Miliband disse que um acordo na conferência de Copenhague sem menção ao desmatamento seria tão significante quanto o Protocolo de Kyoto sem a adesão dos Estados Unidos.

O ministro britânico visitou o Parque Indígena do Xingu, em Mato Grosso, que é protegido desde 1961 por lei. No entanto, a comunidade indígena do parque disse ao ministro que muitas pessoas estão começando a invadir a área, e que isto poderia mudar o estilo de vida local.

Grande parte da floresta ao redor do Parque do Xingu foi desmatada, e muitos madeireiros ilegais já operam dentro da área de preservação.

Responsabilidade dos ricos

Líderes das tribos locais temem o impacto de projetos hidrelétricos anunciados pelo governo brasileiro e afirmam que as mudanças no clima estão tendo impacto negativo no seu ambiente. Miliband disse que os indígenas levantaram questões importantes.

"O desmatamento da floresta é responsável por cerca de um quinto das emissões de carbono do mundo, mais do que todo o setor de transportes - carros, aviões, tudo - no mundo", disse Miliband. "Então é absolutamente crítico que nós cheguemos a um acordo em Copenhague que envolva a redução destes índices de desmatamento."

"Mas nós temos que fazer isso de um jeito que ajude as pessoas na floresta, com as quais eu me encontrei, para que elas também tenham interesse em participar deste processo."

O ministro britânico disse aceitar que os países desenvolvidos, como a Grã-Bretanha, que emitiram mais gases nocivos ao longo dos últimos 150 anos, têm responsabilidade de fazer mais pelo ambiente do que países mais pobres que ainda estão se desenvolvendo.

Miliband disse ter esperança de que os países cheguem a um acordo em Copenhague, em dezembro.

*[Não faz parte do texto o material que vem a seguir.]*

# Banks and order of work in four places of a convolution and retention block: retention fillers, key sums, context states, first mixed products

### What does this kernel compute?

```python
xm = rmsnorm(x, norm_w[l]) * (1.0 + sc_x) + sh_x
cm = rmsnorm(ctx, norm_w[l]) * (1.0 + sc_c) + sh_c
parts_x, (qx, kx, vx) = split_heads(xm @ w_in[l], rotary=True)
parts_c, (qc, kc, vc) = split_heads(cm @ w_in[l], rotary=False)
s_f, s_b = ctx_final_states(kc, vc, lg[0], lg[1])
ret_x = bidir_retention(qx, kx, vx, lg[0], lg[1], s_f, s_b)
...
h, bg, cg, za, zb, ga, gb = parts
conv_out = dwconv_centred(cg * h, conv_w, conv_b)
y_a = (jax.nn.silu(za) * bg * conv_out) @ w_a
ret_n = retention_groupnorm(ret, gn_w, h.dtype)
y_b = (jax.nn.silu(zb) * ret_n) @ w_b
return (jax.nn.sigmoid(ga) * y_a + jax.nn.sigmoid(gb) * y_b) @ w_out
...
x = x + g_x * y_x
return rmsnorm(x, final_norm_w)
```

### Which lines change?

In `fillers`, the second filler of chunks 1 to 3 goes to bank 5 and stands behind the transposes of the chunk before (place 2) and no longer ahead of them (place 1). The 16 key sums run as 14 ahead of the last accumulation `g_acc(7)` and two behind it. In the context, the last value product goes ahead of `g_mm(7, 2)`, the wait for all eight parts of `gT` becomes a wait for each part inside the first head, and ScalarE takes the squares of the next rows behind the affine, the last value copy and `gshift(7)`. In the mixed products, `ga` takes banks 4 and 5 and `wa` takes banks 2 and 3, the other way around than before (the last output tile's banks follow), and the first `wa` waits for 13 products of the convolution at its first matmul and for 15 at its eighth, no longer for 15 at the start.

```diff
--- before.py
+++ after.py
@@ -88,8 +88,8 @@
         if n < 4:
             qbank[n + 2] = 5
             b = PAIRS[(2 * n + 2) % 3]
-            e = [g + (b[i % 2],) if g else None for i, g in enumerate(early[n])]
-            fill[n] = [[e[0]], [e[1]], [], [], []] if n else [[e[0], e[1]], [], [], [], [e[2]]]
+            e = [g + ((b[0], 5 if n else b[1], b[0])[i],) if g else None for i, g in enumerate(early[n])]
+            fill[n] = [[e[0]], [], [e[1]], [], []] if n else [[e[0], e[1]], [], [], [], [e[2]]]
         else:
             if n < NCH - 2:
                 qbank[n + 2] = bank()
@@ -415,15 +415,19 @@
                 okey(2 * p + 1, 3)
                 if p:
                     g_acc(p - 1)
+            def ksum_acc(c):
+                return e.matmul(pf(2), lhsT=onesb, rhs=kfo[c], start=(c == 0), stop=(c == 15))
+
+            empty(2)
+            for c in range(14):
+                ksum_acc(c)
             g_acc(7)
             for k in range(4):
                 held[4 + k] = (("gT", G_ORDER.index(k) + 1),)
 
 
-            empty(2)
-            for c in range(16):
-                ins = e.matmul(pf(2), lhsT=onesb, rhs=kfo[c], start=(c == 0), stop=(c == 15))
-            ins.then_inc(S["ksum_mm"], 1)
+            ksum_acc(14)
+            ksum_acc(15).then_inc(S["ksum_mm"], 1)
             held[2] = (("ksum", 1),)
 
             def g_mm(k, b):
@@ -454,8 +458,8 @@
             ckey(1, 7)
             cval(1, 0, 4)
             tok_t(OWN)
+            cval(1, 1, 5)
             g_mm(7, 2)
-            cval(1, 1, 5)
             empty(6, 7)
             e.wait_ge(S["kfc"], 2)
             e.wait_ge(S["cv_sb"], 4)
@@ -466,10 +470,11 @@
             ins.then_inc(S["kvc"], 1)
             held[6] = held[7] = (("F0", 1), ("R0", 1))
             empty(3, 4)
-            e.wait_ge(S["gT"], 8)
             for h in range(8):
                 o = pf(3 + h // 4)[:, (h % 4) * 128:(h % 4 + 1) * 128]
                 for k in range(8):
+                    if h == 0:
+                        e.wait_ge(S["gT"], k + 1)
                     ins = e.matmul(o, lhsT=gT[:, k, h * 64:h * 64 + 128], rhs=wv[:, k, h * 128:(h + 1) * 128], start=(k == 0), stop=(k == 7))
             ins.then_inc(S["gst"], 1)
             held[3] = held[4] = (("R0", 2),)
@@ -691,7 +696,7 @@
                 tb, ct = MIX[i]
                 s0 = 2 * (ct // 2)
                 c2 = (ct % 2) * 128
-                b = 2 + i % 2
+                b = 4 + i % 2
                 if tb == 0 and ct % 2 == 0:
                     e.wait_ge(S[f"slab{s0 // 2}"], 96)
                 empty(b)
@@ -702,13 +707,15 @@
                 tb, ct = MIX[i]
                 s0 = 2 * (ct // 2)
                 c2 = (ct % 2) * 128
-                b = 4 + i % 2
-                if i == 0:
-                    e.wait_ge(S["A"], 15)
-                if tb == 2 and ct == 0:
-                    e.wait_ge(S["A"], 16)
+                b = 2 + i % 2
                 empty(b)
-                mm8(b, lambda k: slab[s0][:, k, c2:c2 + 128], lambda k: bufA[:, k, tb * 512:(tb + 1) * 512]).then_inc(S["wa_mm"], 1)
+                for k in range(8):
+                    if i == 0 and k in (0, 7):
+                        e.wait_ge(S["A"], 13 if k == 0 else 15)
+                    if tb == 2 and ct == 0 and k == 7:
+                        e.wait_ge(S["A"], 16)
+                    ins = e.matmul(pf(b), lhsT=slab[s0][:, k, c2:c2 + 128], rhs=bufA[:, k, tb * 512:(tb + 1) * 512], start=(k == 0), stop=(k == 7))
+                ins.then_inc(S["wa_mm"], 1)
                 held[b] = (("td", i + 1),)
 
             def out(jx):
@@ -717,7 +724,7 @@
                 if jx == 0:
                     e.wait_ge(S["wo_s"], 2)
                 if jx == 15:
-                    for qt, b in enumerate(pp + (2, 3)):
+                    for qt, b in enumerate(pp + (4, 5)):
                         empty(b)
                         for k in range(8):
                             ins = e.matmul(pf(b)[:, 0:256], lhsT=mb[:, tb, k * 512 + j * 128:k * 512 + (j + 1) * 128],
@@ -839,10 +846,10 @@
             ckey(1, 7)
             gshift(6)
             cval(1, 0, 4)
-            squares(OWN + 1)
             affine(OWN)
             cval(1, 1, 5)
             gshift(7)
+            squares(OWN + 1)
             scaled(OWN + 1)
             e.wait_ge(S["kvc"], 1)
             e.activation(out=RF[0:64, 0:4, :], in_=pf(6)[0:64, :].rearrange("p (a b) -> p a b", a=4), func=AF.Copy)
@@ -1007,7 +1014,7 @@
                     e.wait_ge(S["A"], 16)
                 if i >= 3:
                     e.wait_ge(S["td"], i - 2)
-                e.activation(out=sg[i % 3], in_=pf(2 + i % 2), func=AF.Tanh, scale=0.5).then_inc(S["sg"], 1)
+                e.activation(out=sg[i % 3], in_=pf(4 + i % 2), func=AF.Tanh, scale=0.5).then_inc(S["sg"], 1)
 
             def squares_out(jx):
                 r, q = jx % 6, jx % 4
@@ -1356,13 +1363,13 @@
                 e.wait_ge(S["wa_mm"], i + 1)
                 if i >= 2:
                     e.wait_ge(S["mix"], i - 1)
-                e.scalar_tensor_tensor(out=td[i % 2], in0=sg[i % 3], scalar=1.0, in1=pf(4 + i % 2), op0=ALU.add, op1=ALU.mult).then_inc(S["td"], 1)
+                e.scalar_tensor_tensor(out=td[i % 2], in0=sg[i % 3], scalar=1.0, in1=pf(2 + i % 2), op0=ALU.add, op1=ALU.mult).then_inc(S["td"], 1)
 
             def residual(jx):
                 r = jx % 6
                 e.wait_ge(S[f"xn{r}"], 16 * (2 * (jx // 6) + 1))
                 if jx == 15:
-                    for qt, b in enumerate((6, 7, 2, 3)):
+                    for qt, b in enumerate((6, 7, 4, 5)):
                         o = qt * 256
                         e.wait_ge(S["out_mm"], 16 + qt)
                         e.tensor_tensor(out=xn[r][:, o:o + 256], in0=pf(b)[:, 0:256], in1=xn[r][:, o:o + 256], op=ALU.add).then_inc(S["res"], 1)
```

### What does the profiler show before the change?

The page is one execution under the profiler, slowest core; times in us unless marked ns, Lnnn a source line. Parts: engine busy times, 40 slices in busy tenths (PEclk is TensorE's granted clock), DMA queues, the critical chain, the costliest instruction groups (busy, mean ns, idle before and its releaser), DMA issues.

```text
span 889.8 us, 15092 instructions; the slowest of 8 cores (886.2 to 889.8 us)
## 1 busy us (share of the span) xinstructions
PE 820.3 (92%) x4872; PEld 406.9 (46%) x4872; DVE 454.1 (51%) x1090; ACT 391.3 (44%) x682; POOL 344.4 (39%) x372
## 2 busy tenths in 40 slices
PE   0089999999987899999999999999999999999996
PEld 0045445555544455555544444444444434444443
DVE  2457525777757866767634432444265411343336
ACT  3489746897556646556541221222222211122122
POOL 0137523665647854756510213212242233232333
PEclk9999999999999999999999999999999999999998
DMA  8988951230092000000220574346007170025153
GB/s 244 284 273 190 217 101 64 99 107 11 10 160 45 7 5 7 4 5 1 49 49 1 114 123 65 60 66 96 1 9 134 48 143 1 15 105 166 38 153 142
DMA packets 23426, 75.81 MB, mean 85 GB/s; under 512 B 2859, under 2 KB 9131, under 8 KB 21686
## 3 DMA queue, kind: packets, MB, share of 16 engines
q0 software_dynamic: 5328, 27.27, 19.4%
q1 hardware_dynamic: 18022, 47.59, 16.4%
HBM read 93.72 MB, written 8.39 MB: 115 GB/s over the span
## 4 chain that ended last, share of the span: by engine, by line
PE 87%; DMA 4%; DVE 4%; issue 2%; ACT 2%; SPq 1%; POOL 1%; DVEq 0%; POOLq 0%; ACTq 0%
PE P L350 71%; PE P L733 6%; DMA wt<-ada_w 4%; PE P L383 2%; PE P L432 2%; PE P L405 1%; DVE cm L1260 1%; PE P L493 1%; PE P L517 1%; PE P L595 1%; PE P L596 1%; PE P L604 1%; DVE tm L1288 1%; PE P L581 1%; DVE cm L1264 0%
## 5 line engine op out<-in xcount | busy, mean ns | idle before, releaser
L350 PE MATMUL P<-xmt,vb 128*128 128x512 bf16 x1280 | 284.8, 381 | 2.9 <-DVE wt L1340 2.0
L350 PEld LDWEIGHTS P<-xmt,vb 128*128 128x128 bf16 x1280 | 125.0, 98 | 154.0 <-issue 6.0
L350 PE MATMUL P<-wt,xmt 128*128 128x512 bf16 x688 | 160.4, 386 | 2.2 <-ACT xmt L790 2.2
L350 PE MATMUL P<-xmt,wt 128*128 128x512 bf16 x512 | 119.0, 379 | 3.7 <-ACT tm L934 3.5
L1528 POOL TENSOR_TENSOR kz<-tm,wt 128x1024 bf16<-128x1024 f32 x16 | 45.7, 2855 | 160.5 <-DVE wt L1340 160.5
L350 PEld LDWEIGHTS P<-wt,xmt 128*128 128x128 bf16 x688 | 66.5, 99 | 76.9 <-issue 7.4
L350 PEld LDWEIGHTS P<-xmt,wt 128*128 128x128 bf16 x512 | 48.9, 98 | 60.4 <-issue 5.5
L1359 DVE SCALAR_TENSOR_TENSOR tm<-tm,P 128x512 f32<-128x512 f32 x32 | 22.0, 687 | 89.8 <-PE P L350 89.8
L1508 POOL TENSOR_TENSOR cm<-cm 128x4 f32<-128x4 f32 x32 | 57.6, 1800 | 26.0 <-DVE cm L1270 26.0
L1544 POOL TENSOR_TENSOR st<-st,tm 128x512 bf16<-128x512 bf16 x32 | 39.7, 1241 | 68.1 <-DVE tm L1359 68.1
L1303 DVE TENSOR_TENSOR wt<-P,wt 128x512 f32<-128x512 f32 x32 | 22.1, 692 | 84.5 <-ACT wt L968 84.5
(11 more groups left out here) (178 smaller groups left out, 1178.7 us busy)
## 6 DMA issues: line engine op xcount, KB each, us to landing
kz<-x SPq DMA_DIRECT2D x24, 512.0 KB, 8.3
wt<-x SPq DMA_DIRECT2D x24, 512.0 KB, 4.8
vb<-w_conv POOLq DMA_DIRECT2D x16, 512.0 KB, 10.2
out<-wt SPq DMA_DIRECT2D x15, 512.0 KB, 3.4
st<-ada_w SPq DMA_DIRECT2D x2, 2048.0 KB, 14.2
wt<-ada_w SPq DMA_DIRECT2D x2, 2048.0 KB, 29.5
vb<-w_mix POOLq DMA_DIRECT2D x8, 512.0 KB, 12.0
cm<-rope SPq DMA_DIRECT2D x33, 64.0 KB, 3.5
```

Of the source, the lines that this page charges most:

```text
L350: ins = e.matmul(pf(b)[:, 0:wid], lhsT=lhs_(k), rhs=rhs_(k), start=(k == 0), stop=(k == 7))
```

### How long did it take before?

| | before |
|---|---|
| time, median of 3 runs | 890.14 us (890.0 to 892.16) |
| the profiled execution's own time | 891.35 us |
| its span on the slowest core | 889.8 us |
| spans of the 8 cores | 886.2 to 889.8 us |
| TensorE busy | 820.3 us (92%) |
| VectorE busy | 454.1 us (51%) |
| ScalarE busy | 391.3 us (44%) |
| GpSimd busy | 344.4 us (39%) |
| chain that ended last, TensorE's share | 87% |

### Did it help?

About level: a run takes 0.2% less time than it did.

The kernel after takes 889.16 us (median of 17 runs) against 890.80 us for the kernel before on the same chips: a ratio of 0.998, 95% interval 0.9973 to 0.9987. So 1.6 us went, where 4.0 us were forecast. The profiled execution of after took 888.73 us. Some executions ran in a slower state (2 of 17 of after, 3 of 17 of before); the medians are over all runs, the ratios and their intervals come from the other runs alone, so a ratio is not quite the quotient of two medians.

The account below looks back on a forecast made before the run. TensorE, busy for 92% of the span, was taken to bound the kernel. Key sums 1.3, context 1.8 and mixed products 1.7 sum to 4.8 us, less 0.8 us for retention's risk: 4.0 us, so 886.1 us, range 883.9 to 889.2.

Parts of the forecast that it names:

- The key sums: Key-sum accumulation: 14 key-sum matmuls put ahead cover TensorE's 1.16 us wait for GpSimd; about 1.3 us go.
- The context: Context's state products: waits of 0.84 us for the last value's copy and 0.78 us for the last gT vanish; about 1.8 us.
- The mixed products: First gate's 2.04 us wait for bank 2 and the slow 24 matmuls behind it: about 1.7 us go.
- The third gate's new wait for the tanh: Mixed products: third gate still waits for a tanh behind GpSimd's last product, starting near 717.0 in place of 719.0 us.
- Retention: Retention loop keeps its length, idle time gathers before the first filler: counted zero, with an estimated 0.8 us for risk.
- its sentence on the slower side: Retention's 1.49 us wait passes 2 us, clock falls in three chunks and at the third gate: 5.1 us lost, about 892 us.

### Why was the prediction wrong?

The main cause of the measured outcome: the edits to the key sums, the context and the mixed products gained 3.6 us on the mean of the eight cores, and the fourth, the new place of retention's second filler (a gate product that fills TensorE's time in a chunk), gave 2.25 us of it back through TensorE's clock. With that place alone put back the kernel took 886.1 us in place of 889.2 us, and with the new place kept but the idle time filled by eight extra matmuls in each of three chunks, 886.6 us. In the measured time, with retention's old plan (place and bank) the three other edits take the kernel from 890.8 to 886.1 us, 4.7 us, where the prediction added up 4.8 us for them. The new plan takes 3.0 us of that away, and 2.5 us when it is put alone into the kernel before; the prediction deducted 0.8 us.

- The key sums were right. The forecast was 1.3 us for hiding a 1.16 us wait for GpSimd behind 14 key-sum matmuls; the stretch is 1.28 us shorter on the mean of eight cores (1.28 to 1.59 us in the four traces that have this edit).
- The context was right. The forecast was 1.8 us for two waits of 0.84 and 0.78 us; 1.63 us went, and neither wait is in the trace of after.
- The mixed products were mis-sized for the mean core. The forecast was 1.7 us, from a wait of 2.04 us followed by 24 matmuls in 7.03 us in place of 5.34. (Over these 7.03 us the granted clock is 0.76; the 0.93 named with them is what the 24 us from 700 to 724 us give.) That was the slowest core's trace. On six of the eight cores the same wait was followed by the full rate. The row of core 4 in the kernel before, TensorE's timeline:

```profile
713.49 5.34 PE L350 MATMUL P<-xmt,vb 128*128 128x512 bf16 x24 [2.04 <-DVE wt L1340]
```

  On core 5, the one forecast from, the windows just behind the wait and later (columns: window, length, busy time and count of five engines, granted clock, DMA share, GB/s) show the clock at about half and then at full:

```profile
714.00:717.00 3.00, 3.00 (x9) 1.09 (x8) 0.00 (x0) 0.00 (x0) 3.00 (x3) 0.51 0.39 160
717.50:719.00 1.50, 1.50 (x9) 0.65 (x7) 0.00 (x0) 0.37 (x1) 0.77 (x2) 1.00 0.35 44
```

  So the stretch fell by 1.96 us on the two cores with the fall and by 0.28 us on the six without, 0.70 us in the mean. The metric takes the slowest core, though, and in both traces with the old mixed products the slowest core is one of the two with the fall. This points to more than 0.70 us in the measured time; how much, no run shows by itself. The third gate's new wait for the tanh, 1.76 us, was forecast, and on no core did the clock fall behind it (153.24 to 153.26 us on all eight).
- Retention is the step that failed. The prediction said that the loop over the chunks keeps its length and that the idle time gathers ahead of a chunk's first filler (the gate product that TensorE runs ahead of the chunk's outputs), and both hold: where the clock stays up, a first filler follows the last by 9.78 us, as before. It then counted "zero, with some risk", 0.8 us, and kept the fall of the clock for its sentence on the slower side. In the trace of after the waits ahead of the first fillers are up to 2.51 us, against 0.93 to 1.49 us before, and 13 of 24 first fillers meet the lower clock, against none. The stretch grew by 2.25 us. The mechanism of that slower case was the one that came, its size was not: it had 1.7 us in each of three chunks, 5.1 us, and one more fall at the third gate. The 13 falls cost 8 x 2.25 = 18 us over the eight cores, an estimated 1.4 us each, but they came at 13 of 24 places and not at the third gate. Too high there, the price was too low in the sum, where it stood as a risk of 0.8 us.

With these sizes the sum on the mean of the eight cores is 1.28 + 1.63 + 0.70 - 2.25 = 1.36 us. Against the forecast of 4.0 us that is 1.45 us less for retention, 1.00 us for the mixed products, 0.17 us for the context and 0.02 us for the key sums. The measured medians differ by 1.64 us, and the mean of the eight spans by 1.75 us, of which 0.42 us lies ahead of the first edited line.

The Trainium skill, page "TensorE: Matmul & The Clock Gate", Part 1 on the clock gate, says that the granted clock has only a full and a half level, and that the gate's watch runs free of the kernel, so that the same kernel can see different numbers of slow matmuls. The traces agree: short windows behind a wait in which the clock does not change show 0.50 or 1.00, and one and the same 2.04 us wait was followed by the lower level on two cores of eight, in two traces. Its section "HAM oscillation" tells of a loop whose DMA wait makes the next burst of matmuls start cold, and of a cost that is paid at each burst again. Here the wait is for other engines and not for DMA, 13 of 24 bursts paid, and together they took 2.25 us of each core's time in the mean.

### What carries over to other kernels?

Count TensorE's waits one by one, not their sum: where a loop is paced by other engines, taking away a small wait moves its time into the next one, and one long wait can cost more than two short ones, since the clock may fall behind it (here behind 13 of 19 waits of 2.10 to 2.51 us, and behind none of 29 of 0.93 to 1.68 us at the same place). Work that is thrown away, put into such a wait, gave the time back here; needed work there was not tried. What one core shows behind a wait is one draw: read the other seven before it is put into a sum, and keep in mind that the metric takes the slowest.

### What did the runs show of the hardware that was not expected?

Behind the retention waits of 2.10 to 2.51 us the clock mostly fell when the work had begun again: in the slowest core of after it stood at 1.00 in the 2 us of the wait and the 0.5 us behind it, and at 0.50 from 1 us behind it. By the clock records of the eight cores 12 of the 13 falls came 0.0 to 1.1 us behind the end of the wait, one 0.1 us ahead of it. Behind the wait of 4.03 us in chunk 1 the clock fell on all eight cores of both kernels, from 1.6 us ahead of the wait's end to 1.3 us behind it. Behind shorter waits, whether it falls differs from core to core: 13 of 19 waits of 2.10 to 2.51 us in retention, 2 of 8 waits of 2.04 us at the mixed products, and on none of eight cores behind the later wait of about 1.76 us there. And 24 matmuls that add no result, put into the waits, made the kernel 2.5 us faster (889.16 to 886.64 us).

A reunião deve discutir o chamado Tratado pós-Kyoto.

O Tratado de Kyoto, firmado em 1997 e que vence em 2012, estabelecia metas para corte de emissões entre os países desenvolvidos, mas poupava os países em desenvolvimento, o que reduzia sua eficácia. Além disso, com a retirada dos Estados Unidos, maior emissor histórico de poluentes, seu alcance ficou limitado.

Com o novo tratado, a comunidade internacional espera conseguir um comprometimento de todos os países para limitar as emissões.